▸ **Prompt**: Please retype all of the following entries exactly.

▸ **Data to use**:

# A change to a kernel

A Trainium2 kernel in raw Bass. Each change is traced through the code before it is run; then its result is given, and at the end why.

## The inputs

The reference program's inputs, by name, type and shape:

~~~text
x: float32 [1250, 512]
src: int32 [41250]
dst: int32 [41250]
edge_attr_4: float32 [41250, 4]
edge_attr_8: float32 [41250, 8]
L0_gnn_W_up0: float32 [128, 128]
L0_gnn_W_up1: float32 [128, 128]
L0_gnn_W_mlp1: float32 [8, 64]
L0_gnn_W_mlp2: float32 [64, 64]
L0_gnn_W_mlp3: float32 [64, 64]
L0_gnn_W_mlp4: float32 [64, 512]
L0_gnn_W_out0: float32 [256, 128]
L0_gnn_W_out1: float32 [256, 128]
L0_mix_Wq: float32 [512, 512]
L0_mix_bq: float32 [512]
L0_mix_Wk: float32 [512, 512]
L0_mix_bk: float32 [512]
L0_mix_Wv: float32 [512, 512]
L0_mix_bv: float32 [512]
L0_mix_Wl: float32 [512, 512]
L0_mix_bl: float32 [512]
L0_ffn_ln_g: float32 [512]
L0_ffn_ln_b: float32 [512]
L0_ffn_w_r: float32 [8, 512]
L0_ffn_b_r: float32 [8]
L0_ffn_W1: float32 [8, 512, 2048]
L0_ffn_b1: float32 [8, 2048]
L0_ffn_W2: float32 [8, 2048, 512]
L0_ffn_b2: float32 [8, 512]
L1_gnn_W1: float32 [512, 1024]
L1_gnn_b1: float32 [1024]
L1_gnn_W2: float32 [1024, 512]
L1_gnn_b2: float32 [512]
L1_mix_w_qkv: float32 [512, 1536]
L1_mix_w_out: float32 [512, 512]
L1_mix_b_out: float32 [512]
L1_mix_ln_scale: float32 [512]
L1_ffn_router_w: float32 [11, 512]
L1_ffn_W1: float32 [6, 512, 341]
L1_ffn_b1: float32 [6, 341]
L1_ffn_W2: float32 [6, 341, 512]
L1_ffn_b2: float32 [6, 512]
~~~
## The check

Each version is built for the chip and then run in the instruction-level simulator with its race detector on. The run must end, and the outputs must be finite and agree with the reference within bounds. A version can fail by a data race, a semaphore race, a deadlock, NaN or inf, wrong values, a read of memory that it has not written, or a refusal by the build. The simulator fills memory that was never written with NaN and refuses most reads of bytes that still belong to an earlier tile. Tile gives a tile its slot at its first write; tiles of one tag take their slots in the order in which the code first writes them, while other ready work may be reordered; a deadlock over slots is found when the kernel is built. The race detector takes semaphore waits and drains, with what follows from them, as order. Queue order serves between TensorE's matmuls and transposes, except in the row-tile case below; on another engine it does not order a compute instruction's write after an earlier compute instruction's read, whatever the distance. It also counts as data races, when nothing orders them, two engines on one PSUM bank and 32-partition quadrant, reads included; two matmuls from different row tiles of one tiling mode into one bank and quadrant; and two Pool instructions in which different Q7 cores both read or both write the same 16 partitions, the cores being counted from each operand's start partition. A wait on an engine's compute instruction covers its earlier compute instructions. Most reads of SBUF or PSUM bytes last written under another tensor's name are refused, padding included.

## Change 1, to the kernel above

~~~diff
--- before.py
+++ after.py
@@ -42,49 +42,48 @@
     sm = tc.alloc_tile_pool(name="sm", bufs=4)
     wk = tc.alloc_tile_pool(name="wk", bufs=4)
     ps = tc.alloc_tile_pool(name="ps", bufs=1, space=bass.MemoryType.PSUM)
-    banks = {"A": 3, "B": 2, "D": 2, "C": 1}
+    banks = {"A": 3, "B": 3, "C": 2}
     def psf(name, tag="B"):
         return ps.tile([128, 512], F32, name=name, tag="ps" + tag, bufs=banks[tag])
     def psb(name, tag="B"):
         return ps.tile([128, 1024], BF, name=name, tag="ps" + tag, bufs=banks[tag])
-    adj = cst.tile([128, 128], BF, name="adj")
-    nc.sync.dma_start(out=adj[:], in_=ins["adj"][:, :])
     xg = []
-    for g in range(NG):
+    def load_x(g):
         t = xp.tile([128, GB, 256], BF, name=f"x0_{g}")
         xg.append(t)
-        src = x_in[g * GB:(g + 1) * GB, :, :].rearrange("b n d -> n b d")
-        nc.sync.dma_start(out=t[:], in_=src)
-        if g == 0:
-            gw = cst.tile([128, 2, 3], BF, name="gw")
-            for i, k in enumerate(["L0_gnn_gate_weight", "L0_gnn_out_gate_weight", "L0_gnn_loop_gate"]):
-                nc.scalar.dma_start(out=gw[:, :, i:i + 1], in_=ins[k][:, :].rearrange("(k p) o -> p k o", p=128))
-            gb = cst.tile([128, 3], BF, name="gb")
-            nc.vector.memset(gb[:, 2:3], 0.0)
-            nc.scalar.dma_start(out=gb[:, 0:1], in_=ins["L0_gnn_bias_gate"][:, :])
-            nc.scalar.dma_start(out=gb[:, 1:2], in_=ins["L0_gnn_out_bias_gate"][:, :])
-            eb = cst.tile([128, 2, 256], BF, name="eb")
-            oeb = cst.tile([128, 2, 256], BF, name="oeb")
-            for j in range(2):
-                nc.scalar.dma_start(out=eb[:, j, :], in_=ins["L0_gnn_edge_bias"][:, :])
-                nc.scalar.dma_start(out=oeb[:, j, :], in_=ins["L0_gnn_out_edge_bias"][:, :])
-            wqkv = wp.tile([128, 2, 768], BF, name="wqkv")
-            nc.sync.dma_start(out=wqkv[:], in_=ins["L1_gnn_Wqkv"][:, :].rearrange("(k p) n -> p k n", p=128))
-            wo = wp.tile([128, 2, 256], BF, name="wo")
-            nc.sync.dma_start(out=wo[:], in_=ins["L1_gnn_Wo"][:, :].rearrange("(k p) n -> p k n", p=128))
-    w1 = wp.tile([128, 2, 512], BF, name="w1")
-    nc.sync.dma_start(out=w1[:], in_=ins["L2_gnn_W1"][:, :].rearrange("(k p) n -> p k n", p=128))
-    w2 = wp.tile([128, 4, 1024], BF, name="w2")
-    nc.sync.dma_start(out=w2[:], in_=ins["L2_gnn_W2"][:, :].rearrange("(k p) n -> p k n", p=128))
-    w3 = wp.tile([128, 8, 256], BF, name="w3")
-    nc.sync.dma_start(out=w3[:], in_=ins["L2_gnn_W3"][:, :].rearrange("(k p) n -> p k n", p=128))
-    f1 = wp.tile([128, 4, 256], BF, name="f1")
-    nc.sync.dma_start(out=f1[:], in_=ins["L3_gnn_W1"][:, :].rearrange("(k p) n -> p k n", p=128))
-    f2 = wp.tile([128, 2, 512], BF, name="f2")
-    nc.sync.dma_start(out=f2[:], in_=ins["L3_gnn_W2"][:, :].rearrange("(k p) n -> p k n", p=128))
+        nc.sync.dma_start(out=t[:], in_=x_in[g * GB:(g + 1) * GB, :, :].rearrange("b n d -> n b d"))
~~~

▸ **Task solution**:
# A change to a kernel

A Trainium2 kernel in raw Bass. Each change is traced through the code before it is run; then its result is given, and at the end why.

## The inputs

The reference program's inputs, by name, type and shape:

~~~text
x: float32 [1250, 512]
src: int32 [41250]
dst: int32 [41250]
edge_attr_4: float32 [41250, 4]
edge_attr_8: float32 [41250, 8]
L0_gnn_W_up0: float32 [128, 128]
L0_gnn_W_up1: float32 [128, 128]
L0_gnn_W_mlp1: float32 [8, 64]
L0_gnn_W_mlp2: float32 [64, 64]
L0_gnn_W_mlp3: float32 [64, 64]
L0_gnn_W_mlp4: float32 [64, 512]
L0_gnn_W_out0: float32 [256, 128]
L0_gnn_W_out1: float32 [256, 128]
L0_mix_Wq: float32 [512, 512]
L0_mix_bq: float32 [512]
L0_mix_Wk: float32 [512, 512]
L0_mix_bk: float32 [512]
L0_mix_Wv: float32 [512, 512]
L0_mix_bv: float32 [512]
L0_mix_Wl: float32 [512, 512]
L0_mix_bl: float32 [512]
L0_ffn_ln_g: float32 [512]
L0_ffn_ln_b: float32 [512]
L0_ffn_w_r: float32 [8, 512]
L0_ffn_b_r: float32 [8]
L0_ffn_W1: float32 [8, 512, 2048]
L0_ffn_b1: float32 [8, 2048]
L0_ffn_W2: float32 [8, 2048, 512]
L0_ffn_b2: float32 [8, 512]
L1_gnn_W1: float32 [512, 1024]
L1_gnn_b1: float32 [1024]
L1_gnn_W2: float32 [1024, 512]
L1_gnn_b2: float32 [512]
L1_mix_w_qkv: float32 [512, 1536]
L1_mix_w_out: float32 [512, 512]
L1_mix_b_out: float32 [512]
L1_mix_ln_scale: float32 [512]
L1_ffn_router_w: float32 [11, 512]
L1_ffn_W1: float32 [6, 512, 341]
L1_ffn_b1: float32 [6, 341]
L1_ffn_W2: float32 [6, 341, 512]
L1_ffn_b2: float32 [6, 512]
~~~
## The check

Each version is built for the chip and then run in the instruction-level simulator with its race detector on. The run must end, and the outputs must be finite and agree with the reference within bounds. A version can fail by a data race, a semaphore race, a deadlock, NaN or inf, wrong values, a read of memory that it has not written, or a refusal by the build. The simulator fills memory that was never written with NaN and refuses most reads of bytes that still belong to an earlier tile. Tile gives a tile its slot at its first write; tiles of one tag take their slots in the order in which the code first writes them, while other ready work may be reordered; a deadlock over slots is found when the kernel is built. The race detector takes semaphore waits and drains, with what follows from them, as order. Queue order serves between TensorE's matmuls and transposes, except in the row-tile case below; on another engine it does not order a compute instruction's write after an earlier compute instruction's read, whatever the distance. It also counts as data races, when nothing orders them, two engines on one PSUM bank and 32-partition quadrant, reads included; two matmuls from different row tiles of one tiling mode into one bank and quadrant; and two Pool instructions in which different Q7 cores both read or both write the same 16 partitions, the cores being counted from each operand's start partition. A wait on an engine's compute instruction covers its earlier compute instructions. Most reads of SBUF or PSUM bytes last written under another tensor's name are refused, padding included.

## Change 1, to the kernel above

~~~diff
--- before.py
+++ after.py
@@ -42,49 +42,48 @@
     sm = tc.alloc_tile_pool(name="sm", bufs=4)
     wk = tc.alloc_tile_pool(name="wk", bufs=4)
     ps = tc.alloc_tile_pool(name="ps", bufs=1, space=bass.MemoryType.PSUM)
-    banks = {"A": 3, "B": 2, "D": 2, "C": 1}
+    banks = {"A": 3, "B": 3, "C": 2}
     def psf(name, tag="B"):
         return ps.tile([128, 512], F32, name=name, tag="ps" + tag, bufs=banks[tag])
     def psb(name, tag="B"):
         return ps.tile([128, 1024], BF, name=name, tag="ps" + tag, bufs=banks[tag])
-    adj = cst.tile([128, 128], BF, name="adj")
-    nc.sync.dma_start(out=adj[:], in_=ins["adj"][:, :])
     xg = []
-    for g in range(NG):
+    def load_x(g):
         t = xp.tile([128, GB, 256], BF, name=f"x0_{g}")
         xg.append(t)
-        src = x_in[g * GB:(g + 1) * GB, :, :].rearrange("b n d -> n b d")
-        nc.sync.dma_start(out=t[:], in_=src)
-        if g == 0:
-            gw = cst.tile([128, 2, 3], BF, name="gw")
-            for i, k in enumerate(["L0_gnn_gate_weight", "L0_gnn_out_gate_weight", "L0_gnn_loop_gate"]):
-                nc.scalar.dma_start(out=gw[:, :, i:i + 1], in_=ins[k][:, :].rearrange("(k p) o -> p k o", p=128))
-            gb = cst.tile([128, 3], BF, name="gb")
-            nc.vector.memset(gb[:, 2:3], 0.0)
-            nc.scalar.dma_start(out=gb[:, 0:1], in_=ins["L0_gnn_bias_gate"][:, :])
-            nc.scalar.dma_start(out=gb[:, 1:2], in_=ins["L0_gnn_out_bias_gate"][:, :])
-            eb = cst.tile([128, 2, 256], BF, name="eb")
-            oeb = cst.tile([128, 2, 256], BF, name="oeb")
-            for j in range(2):
-                nc.scalar.dma_start(out=eb[:, j, :], in_=ins["L0_gnn_edge_bias"][:, :])
-                nc.scalar.dma_start(out=oeb[:, j, :], in_=ins["L0_gnn_out_edge_bias"][:, :])
-            wqkv = wp.tile([128, 2, 768], BF, name="wqkv")
-            nc.sync.dma_start(out=wqkv[:], in_=ins["L1_gnn_Wqkv"][:, :].rearrange("(k p) n -> p k n", p=128))
-            wo = wp.tile([128, 2, 256], BF, name="wo")
-            nc.sync.dma_start(out=wo[:], in_=ins["L1_gnn_Wo"][:, :].rearrange("(k p) n -> p k n", p=128))
-    w1 = wp.tile([128, 2, 512], BF, name="w1")
-    nc.sync.dma_start(out=w1[:], in_=ins["L2_gnn_W1"][:, :].rearrange("(k p) n -> p k n", p=128))
-    w2 = wp.tile([128, 4, 1024], BF, name="w2")
-    nc.sync.dma_start(out=w2[:], in_=ins["L2_gnn_W2"][:, :].rearrange("(k p) n -> p k n", p=128))
-    w3 = wp.tile([128, 8, 256], BF, name="w3")
-    nc.sync.dma_start(out=w3[:], in_=ins["L2_gnn_W3"][:, :].rearrange("(k p) n -> p k n", p=128))
-    f1 = wp.tile([128, 4, 256], BF, name="f1")
-    nc.sync.dma_start(out=f1[:], in_=ins["L3_gnn_W1"][:, :].rearrange("(k p) n -> p k n", p=128))
-    f2 = wp.tile([128, 2, 512], BF, name="f2")
-    nc.sync.dma_start(out=f2[:], in_=ins["L3_gnn_W2"][:, :].rearrange("(k p) n -> p k n", p=128))
+        nc.sync.dma_start(out=t[:], in_=x_in[g * GB:(g + 1) * GB, :, :].rearrange("b n d -> n b d"))
~~~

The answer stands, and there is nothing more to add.